WHAT IS EXPECTED - Output only the lines from the one holding "Reading the starts" to the end of the data below, please, copied exactly.

====== MATERIAL PROVIDED ======

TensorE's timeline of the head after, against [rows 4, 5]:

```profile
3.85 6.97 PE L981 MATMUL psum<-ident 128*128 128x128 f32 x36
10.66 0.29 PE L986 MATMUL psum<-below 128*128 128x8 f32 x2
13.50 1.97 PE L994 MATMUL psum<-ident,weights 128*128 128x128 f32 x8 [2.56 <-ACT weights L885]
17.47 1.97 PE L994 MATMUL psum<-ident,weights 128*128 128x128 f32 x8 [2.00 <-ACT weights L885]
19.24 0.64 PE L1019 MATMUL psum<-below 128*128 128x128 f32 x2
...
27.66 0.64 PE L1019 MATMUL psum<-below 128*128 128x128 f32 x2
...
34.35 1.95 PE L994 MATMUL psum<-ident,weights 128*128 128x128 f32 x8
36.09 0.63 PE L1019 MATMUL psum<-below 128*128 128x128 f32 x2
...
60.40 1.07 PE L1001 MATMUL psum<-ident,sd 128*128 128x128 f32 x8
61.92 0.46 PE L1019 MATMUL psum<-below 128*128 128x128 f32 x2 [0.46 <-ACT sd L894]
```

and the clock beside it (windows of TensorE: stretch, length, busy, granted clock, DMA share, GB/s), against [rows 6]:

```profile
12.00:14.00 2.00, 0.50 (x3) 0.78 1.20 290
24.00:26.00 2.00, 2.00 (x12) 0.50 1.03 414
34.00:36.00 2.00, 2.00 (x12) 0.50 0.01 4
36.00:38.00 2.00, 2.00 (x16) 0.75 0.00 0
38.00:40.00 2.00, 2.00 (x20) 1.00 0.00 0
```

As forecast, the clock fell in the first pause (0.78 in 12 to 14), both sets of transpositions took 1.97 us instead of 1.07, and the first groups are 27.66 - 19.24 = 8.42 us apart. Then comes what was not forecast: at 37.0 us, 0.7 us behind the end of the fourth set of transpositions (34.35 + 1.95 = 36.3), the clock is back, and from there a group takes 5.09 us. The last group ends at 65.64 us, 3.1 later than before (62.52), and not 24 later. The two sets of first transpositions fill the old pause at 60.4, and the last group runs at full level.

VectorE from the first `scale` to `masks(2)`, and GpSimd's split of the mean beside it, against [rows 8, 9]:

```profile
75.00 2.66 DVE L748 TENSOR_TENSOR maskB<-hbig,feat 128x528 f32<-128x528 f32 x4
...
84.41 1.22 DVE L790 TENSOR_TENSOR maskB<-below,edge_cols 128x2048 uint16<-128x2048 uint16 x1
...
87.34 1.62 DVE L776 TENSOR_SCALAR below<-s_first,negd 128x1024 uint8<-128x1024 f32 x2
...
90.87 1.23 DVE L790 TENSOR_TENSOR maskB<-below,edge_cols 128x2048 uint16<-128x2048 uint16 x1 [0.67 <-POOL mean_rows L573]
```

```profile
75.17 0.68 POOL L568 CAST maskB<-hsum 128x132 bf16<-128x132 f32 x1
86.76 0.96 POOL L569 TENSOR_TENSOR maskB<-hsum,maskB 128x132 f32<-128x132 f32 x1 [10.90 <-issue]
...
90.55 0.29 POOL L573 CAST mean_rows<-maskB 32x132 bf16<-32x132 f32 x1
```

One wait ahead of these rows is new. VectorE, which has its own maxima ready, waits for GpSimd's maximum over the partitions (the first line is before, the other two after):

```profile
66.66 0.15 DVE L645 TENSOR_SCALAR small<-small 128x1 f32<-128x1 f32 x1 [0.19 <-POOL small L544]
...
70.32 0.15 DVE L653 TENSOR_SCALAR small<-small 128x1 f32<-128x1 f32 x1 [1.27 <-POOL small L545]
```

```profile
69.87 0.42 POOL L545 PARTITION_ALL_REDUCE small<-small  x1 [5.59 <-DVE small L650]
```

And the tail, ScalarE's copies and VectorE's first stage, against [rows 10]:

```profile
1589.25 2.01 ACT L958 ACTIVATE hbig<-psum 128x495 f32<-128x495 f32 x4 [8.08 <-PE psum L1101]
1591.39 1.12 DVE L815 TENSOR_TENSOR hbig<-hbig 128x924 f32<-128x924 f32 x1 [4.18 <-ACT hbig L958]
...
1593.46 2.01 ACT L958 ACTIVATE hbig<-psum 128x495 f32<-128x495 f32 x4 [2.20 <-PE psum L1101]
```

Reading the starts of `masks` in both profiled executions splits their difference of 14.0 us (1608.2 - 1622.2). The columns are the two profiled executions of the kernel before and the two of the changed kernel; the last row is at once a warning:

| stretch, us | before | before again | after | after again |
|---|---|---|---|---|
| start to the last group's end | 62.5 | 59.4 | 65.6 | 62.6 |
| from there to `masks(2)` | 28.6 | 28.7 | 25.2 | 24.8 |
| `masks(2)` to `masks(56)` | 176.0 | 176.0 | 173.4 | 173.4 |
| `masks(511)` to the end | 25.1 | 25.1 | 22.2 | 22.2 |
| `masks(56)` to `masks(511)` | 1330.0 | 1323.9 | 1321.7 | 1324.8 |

======

ANSWER SECTION -
Reading the starts of `masks` in both profiled executions splits their difference of 14.0 us (1608.2 - 1622.2). The columns are the two profiled executions of the kernel before and the two of the changed kernel; the last row is at once a warning:

| stretch, us | before | before again | after | after again |
|---|---|---|---|---|
| start to the last group's end | 62.5 | 59.4 | 65.6 | 62.6 |
| from there to `masks(2)` | 28.6 | 28.7 | 25.2 | 24.8 |
| `masks(2)` to `masks(56)` | 176.0 | 176.0 | 173.4 | 173.4 |
| `masks(511)` to the end | 25.1 | 25.1 | 22.2 | 22.2 |
| `masks(56)` to `masks(511)` | 1330.0 | 1323.9 | 1321.7 | 1324.8 |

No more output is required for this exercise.